#### [Input records]
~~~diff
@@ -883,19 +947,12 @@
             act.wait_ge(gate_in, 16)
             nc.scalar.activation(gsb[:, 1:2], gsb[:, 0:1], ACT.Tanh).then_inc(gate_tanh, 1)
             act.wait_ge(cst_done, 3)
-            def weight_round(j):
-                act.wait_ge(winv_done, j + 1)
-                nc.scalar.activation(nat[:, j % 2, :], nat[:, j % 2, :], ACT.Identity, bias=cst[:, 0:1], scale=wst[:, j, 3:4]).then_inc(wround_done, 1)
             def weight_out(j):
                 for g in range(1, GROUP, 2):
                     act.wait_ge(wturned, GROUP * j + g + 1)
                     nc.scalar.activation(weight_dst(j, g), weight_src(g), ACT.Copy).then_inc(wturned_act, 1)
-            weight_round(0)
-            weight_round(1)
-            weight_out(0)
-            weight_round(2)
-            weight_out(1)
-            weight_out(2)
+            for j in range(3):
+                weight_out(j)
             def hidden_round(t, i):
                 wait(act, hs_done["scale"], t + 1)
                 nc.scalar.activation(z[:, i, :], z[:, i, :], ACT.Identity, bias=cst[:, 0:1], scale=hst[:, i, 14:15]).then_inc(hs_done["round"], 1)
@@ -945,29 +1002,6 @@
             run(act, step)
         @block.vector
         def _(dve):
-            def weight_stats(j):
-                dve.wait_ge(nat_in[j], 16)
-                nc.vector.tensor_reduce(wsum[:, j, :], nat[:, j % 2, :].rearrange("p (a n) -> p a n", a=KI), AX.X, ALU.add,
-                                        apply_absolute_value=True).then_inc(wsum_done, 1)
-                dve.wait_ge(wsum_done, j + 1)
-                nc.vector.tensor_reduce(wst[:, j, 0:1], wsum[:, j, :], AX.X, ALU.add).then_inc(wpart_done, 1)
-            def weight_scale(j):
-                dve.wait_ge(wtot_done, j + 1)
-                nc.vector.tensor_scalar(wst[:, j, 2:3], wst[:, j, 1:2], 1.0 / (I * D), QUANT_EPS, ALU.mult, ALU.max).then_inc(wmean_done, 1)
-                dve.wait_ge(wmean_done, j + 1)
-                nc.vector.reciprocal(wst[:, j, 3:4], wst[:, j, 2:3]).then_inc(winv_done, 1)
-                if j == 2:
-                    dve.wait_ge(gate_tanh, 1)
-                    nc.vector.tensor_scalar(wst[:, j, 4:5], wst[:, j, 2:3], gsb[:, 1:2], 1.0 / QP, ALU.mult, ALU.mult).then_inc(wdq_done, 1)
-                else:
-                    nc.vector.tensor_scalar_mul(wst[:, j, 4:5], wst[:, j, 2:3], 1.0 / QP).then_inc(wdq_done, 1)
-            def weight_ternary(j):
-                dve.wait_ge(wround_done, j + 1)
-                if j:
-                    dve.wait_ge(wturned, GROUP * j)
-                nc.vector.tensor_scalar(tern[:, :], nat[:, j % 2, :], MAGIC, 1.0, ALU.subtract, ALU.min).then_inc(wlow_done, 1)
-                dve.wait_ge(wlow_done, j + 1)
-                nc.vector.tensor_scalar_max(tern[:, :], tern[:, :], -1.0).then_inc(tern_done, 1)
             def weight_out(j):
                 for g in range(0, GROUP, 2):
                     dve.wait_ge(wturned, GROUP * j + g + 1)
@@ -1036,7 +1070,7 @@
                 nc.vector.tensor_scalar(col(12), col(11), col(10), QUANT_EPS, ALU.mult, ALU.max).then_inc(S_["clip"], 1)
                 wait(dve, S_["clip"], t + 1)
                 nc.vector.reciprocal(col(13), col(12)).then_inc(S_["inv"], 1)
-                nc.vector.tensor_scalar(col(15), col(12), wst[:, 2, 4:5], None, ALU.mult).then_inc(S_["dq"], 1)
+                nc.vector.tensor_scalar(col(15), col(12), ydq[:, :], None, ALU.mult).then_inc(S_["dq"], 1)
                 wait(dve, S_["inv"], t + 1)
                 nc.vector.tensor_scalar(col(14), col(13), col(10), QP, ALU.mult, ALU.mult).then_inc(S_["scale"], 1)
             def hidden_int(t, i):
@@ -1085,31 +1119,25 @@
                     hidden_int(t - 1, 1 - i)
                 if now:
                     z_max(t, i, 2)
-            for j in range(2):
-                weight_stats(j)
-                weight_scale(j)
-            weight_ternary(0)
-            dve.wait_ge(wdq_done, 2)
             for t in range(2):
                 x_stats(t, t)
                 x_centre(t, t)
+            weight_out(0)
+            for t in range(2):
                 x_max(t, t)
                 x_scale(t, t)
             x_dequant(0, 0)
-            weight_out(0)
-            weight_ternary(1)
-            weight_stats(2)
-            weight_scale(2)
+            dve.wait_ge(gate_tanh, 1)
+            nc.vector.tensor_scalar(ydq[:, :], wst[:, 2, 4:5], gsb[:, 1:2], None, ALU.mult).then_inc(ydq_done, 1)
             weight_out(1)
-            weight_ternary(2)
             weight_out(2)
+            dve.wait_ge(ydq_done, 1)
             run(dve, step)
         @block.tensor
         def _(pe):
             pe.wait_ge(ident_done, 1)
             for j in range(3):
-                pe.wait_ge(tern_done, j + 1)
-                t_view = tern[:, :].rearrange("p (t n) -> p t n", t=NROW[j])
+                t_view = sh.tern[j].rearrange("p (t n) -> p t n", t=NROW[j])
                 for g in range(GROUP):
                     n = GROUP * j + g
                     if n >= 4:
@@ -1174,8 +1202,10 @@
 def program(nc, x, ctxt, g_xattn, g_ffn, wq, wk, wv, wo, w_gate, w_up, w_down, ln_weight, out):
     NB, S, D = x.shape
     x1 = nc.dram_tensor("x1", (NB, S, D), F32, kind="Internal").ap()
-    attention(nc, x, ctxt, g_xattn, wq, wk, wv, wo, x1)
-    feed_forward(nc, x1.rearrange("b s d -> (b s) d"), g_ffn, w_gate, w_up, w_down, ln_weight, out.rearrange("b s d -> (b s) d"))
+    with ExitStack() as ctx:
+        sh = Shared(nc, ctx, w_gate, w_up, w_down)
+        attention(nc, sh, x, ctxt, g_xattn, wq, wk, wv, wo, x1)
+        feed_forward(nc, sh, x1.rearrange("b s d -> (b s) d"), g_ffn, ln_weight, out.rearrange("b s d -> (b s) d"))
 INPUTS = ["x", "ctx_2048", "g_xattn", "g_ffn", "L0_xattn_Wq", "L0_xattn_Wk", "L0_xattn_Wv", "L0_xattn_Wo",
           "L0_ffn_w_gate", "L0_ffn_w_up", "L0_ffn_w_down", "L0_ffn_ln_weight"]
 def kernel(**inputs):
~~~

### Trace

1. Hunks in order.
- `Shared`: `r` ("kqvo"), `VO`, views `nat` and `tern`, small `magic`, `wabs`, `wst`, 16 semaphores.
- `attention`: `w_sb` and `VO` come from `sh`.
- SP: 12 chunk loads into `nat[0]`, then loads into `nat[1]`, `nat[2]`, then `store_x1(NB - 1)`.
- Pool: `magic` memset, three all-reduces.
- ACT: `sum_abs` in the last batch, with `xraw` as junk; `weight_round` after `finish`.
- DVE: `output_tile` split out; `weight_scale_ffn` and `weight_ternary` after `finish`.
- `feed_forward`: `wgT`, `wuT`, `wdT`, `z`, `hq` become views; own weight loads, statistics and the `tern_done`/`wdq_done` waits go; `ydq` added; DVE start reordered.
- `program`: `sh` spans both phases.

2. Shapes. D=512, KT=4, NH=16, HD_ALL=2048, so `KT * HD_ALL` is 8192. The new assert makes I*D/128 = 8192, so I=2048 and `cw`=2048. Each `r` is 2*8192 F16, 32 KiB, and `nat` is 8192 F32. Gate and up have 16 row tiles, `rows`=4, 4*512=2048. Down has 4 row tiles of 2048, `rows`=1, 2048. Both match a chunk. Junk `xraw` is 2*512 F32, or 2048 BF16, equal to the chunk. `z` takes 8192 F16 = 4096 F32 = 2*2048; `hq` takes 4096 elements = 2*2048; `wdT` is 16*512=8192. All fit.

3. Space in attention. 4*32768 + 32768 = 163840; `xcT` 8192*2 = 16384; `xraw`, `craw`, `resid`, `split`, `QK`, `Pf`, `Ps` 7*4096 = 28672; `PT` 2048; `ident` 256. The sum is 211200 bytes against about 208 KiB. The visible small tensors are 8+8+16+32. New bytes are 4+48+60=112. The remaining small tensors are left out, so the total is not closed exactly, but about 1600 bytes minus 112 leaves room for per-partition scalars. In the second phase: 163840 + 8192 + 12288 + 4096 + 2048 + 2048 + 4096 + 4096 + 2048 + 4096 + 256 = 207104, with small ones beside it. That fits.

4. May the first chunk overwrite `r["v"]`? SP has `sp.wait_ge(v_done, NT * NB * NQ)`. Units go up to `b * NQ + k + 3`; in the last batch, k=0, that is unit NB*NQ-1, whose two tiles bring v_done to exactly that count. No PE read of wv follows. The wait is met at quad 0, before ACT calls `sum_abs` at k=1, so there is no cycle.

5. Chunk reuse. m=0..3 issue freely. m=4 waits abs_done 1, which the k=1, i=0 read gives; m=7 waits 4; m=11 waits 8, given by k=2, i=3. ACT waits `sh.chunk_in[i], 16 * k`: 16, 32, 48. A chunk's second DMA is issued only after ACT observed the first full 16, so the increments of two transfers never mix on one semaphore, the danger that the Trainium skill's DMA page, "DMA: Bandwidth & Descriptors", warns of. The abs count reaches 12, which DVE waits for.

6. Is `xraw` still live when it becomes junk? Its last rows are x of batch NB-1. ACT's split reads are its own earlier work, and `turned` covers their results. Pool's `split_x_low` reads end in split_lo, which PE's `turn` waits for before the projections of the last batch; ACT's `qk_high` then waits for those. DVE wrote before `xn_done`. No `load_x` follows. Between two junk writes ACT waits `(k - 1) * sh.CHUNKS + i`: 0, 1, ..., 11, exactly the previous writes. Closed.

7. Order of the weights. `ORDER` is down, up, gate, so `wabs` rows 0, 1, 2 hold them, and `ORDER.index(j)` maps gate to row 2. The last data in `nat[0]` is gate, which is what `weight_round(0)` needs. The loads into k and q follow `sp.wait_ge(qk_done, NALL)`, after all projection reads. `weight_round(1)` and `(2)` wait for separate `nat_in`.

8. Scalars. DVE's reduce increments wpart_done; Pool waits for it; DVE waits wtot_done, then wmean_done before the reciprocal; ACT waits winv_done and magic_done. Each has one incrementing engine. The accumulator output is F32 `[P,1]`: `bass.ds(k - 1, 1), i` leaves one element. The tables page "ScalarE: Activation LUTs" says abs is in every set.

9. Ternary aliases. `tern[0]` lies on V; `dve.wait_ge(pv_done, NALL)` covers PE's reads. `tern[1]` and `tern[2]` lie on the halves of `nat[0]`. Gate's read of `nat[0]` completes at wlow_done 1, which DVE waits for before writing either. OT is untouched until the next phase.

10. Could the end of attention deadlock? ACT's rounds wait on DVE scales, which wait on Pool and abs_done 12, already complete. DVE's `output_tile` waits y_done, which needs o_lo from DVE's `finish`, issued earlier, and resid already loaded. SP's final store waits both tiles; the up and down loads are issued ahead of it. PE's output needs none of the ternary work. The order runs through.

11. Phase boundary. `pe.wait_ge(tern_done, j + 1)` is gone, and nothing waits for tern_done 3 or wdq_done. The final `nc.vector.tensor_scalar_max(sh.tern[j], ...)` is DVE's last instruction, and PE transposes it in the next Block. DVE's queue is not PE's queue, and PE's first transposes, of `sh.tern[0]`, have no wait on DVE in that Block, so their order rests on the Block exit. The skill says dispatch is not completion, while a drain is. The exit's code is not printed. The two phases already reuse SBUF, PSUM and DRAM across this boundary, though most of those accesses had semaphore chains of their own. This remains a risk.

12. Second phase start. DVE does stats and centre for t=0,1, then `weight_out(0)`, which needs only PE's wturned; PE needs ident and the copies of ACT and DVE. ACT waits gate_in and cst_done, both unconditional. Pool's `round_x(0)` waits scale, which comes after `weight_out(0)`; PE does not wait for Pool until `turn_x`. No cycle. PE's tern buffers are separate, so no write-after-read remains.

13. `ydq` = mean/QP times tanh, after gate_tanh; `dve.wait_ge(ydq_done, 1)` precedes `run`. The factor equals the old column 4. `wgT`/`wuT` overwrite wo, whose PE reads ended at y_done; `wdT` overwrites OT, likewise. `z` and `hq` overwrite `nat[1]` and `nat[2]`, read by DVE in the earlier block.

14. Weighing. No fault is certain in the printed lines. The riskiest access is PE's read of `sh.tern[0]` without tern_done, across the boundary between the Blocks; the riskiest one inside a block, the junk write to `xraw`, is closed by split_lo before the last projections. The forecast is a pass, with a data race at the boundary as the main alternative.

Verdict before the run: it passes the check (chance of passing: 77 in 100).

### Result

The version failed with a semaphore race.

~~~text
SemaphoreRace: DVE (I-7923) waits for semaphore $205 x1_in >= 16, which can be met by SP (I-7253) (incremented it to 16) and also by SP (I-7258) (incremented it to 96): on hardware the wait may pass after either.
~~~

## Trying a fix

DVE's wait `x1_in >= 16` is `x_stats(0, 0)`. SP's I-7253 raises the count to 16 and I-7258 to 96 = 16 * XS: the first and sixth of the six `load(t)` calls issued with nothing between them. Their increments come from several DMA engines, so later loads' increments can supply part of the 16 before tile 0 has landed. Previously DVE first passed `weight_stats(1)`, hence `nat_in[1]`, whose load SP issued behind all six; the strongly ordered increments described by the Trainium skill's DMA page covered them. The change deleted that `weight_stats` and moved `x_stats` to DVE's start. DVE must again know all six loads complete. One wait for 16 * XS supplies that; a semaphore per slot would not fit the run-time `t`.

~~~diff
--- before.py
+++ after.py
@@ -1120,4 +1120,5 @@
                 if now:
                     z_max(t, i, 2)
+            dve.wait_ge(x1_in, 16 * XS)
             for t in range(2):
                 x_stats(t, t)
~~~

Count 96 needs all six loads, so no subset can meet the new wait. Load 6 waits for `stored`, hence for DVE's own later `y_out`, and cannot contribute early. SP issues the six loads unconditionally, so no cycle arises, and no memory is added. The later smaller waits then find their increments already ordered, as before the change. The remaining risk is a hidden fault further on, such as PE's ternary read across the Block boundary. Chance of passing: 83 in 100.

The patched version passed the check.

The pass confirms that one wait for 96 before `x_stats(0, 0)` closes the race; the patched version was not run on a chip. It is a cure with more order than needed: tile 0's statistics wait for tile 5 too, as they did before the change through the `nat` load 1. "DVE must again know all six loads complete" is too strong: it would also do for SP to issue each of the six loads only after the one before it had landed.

#### [Problem requirements]
Search the records above for "xraw" and copy every line that has it.

#### [Result]
- ACT: `sum_abs` in the last batch, with `xraw` as junk; `weight_round` after `finish`.
2. Shapes. D=512, KT=4, NH=16, HD_ALL=2048, so `KT * HD_ALL` is 8192. The new assert makes I*D/128 = 8192, so I=2048 and `cw`=2048. Each `r` is 2*8192 F16, 32 KiB, and `nat` is 8192 F32. Gate and up have 16 row tiles, `rows`=4, 4*512=2048. Down has 4 row tiles of 2048, `rows`=1, 2048. Both match a chunk. Junk `xraw` is 2*512 F32, or 2048 BF16, equal to the chunk. `z` takes 8192 F16 = 4096 F32 = 2*2048; `hq` takes 4096 elements = 2*2048; `wdT` is 16*512=8192. All fit.
3. Space in attention. 4*32768 + 32768 = 163840; `xcT` 8192*2 = 16384; `xraw`, `craw`, `resid`, `split`, `QK`, `Pf`, `Ps` 7*4096 = 28672; `PT` 2048; `ident` 256. The sum is 211200 bytes against about 208 KiB. The visible small tensors are 8+8+16+32. New bytes are 4+48+60=112. The remaining small tensors are left out, so the total is not closed exactly, but about 1600 bytes minus 112 leaves room for per-partition scalars. In the second phase: 163840 + 8192 + 12288 + 4096 + 2048 + 2048 + 4096 + 4096 + 2048 + 4096 + 256 = 207104, with small ones beside it. That fits.
6. Is `xraw` still live when it becomes junk? Its last rows are x of batch NB-1. ACT's split reads are its own earlier work, and `turned` covers their results. Pool's `split_x_low` reads end in split_lo, which PE's `turn` waits for before the projections of the last batch; ACT's `qk_high` then waits for those. DVE wrote before `xn_done`. No `load_x` follows. Between two junk writes ACT waits `(k - 1) * sh.CHUNKS + i`: 0, 1, ..., 11, exactly the previous writes. Closed.
14. Weighing. No fault is certain in the printed lines. The riskiest access is PE's read of `sh.tern[0]` without tern_done, across the boundary between the Blocks; the riskiest one inside a block, the junk write to `xraw`, is closed by split_lo before the last projections. The forecast is a pass, with a data race at the boundary as the main alternative.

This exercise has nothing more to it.